How can we validate the quality of our normal approximation in practice?
Implementing checks for the approximation is crucial:
Statistical tests: You can apply normality tests (e.g., Shapiro–Wilk test, Anderson–Darling test) on the generated samples to see if they deviate significantly from a standard normal distribution.
Quantile-quantile (Q-Q) plots: Plotting the empirical quantiles of your generated Z against theoretical normal quantiles is a quick visual check. Deviations in the tails or curvature in the line can reveal problems.
Repeated sampling: Generate multiple batches of Z values and compare their sample means and variances to 0 and 1, respectively.

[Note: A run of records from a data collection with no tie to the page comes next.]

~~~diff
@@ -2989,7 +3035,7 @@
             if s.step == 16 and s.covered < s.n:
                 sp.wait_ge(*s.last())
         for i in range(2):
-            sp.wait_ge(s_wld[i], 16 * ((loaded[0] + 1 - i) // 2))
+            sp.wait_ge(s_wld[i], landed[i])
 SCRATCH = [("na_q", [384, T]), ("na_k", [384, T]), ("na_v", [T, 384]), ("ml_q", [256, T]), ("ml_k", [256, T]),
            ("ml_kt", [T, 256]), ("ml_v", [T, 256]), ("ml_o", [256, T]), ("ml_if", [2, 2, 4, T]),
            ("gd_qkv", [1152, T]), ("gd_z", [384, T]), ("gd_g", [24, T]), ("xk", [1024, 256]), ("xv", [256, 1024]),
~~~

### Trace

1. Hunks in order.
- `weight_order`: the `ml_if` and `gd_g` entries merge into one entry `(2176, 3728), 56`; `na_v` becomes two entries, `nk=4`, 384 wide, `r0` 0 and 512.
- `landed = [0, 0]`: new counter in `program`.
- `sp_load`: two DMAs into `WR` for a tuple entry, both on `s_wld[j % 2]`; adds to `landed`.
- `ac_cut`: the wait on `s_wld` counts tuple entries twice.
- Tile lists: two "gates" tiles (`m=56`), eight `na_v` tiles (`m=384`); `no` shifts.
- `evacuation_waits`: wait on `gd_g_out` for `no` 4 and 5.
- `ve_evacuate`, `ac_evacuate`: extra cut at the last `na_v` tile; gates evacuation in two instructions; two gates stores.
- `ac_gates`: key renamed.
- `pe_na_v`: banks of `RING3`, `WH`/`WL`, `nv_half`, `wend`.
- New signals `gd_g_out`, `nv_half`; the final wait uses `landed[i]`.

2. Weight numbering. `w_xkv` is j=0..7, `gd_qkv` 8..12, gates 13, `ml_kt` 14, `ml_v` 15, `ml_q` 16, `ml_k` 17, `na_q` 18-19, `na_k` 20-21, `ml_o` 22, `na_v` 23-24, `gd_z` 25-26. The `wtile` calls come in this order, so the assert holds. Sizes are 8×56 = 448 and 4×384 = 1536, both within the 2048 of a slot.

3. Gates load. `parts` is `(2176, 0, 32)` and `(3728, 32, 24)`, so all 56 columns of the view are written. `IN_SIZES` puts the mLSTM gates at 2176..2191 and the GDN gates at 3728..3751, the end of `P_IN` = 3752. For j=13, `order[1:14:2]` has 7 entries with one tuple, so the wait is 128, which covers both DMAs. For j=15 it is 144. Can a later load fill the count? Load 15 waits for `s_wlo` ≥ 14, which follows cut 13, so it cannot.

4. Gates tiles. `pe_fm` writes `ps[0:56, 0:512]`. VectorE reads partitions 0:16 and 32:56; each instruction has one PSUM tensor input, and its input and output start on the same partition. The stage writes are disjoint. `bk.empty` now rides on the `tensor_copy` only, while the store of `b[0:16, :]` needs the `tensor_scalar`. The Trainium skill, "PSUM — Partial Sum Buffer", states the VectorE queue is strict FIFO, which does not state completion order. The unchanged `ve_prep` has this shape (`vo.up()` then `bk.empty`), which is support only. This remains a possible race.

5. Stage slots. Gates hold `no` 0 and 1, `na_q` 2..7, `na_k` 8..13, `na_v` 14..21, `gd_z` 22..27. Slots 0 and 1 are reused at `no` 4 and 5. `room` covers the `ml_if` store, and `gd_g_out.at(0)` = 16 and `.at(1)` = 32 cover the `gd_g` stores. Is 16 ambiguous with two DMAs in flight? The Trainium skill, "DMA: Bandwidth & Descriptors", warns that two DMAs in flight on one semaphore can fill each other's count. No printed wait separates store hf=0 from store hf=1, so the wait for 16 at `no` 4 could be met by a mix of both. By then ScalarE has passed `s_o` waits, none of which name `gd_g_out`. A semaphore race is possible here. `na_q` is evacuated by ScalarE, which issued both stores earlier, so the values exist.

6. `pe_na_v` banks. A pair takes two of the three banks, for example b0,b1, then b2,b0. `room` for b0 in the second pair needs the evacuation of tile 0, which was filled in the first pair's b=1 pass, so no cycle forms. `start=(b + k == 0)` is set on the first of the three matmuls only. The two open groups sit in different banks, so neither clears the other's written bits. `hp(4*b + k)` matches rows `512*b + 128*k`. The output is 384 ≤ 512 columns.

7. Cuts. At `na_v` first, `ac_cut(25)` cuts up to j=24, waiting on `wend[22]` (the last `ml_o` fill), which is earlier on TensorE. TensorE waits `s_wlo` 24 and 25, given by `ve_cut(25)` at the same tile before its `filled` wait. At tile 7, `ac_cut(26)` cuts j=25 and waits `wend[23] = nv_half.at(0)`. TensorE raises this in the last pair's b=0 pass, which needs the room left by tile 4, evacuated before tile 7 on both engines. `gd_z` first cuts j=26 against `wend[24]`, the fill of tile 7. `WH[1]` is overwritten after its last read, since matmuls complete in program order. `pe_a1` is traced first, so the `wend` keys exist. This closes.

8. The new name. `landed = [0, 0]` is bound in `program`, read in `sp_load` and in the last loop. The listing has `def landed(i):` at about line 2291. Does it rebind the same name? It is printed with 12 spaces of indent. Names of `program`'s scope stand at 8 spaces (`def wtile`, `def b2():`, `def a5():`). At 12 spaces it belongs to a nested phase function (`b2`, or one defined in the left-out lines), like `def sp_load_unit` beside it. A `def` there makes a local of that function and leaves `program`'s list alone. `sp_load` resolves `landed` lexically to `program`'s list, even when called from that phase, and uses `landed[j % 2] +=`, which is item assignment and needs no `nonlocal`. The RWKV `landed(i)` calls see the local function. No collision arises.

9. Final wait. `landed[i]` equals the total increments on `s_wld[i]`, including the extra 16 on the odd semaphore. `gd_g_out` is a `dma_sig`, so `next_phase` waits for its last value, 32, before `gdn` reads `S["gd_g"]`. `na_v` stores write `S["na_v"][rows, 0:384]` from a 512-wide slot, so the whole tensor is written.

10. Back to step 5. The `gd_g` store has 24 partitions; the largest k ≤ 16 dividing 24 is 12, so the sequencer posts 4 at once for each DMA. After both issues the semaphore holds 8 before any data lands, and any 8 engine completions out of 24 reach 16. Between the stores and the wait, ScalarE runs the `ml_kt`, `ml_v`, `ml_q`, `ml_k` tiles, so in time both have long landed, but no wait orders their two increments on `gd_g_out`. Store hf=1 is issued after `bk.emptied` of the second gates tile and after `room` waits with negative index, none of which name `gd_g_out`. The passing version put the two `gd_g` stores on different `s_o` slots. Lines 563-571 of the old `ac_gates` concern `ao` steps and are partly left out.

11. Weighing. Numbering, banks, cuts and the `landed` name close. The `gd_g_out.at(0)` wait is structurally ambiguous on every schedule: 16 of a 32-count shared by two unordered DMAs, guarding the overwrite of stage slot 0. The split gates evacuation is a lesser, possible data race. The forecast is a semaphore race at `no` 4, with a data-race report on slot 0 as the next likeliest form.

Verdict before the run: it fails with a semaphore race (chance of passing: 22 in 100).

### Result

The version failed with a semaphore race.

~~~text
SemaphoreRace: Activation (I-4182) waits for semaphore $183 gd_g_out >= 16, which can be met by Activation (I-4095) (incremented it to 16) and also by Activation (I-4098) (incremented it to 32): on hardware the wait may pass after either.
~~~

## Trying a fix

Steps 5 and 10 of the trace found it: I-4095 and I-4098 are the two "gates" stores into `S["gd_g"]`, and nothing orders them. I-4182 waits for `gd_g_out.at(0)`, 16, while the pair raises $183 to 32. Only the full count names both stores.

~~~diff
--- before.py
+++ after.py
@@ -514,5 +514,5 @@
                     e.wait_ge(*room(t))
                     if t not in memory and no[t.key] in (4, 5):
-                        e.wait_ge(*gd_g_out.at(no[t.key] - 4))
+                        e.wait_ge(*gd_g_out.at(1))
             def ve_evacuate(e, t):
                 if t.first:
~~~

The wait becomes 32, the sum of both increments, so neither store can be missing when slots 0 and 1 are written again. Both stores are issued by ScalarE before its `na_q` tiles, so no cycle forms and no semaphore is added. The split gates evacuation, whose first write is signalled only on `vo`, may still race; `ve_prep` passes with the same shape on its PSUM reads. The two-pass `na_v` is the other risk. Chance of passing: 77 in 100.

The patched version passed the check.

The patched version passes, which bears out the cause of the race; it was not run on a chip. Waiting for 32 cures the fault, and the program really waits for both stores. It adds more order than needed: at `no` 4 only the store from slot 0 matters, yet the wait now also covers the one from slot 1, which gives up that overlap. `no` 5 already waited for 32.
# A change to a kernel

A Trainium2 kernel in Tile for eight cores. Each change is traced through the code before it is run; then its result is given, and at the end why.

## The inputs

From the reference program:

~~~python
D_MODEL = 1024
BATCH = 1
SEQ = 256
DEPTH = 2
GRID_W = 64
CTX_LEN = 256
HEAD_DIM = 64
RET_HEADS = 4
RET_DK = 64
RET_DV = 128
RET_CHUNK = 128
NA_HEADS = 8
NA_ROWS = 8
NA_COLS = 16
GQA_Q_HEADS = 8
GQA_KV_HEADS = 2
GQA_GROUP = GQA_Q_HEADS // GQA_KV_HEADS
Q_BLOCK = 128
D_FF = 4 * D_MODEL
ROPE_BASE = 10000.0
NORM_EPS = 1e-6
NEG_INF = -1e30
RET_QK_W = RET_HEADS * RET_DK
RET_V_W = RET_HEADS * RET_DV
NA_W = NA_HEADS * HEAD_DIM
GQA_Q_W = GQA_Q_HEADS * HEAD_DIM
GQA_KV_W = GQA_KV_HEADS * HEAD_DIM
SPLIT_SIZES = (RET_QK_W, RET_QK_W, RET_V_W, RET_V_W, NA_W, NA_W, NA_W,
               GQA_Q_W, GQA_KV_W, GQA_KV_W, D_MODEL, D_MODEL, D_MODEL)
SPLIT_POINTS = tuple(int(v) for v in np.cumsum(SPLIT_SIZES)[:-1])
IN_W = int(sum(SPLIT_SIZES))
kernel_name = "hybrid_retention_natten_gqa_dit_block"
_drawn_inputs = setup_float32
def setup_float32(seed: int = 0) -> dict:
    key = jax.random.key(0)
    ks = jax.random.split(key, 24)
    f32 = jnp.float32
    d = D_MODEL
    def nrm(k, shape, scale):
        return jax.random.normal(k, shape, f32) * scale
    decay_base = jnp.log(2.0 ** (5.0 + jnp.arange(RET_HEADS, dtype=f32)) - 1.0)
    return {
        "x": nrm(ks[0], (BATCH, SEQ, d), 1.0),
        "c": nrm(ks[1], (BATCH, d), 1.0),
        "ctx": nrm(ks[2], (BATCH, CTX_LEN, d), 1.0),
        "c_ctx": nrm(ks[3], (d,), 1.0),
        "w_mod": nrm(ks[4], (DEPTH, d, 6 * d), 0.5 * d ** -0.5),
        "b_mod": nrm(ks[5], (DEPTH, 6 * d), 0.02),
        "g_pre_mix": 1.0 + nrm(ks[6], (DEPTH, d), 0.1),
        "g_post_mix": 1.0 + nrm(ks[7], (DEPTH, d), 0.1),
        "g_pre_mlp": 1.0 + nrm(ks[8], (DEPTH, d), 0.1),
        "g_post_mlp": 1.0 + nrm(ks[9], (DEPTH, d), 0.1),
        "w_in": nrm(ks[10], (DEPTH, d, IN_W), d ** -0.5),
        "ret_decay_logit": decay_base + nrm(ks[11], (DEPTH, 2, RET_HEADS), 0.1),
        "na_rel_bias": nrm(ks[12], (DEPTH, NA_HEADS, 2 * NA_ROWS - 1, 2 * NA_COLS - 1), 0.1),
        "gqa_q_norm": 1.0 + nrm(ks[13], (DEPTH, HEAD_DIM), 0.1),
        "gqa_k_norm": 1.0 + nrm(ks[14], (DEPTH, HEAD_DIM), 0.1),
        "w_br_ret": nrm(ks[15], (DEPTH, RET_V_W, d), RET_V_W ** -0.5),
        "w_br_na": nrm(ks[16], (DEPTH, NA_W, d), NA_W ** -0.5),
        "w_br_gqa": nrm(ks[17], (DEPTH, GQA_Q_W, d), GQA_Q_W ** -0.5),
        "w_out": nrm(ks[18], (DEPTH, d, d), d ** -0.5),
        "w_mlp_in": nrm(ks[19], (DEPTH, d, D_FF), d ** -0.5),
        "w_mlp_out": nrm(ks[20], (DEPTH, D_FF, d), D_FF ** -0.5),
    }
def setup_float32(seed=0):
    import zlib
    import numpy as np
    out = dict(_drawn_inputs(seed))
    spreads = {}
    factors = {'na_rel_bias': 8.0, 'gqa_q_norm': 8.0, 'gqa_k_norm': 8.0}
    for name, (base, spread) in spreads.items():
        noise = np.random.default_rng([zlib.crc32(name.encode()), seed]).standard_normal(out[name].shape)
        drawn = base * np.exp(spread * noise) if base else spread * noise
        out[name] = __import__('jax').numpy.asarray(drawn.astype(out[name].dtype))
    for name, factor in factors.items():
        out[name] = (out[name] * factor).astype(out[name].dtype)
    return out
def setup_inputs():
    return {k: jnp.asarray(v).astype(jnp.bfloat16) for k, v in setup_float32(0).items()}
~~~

Pitfall: Even if the test fails at small sample sizes, it might be that n (the number of Bernoulli draws per Z) just isn’t large enough. If n is large and the test or Q-Q plot still shows consistent deviations, it might be that p is extreme, or there is bias or correlation in the Bernoulli process.
Are there alternative transformations that could improve the approximation?
Although standardizing the binomial sum is the most direct method, there are more nuanced transformations:
Wilson–Hilferty transformation: Sometimes used for chi-square distributions, but can also be extended to approximate certain discrete distributions.
Edgeworth or Cornish–Fisher expansions: These expansions can correct for skewness and kurtosis beyond the standard normal approximation. They can yield more accurate approximations for moderate n.
Practical significance: If you only need rough normal draws, such expansions might be overkill. But if your application demands high accuracy in distributional tails or mid-range probabilities for moderate n, using expansions could reduce error.
These alternative transformations involve higher-order terms in the expansion of the binomial distribution’s moment generating function and can help address the mismatch in tails or skewness that the bare-bones CLT might overlook.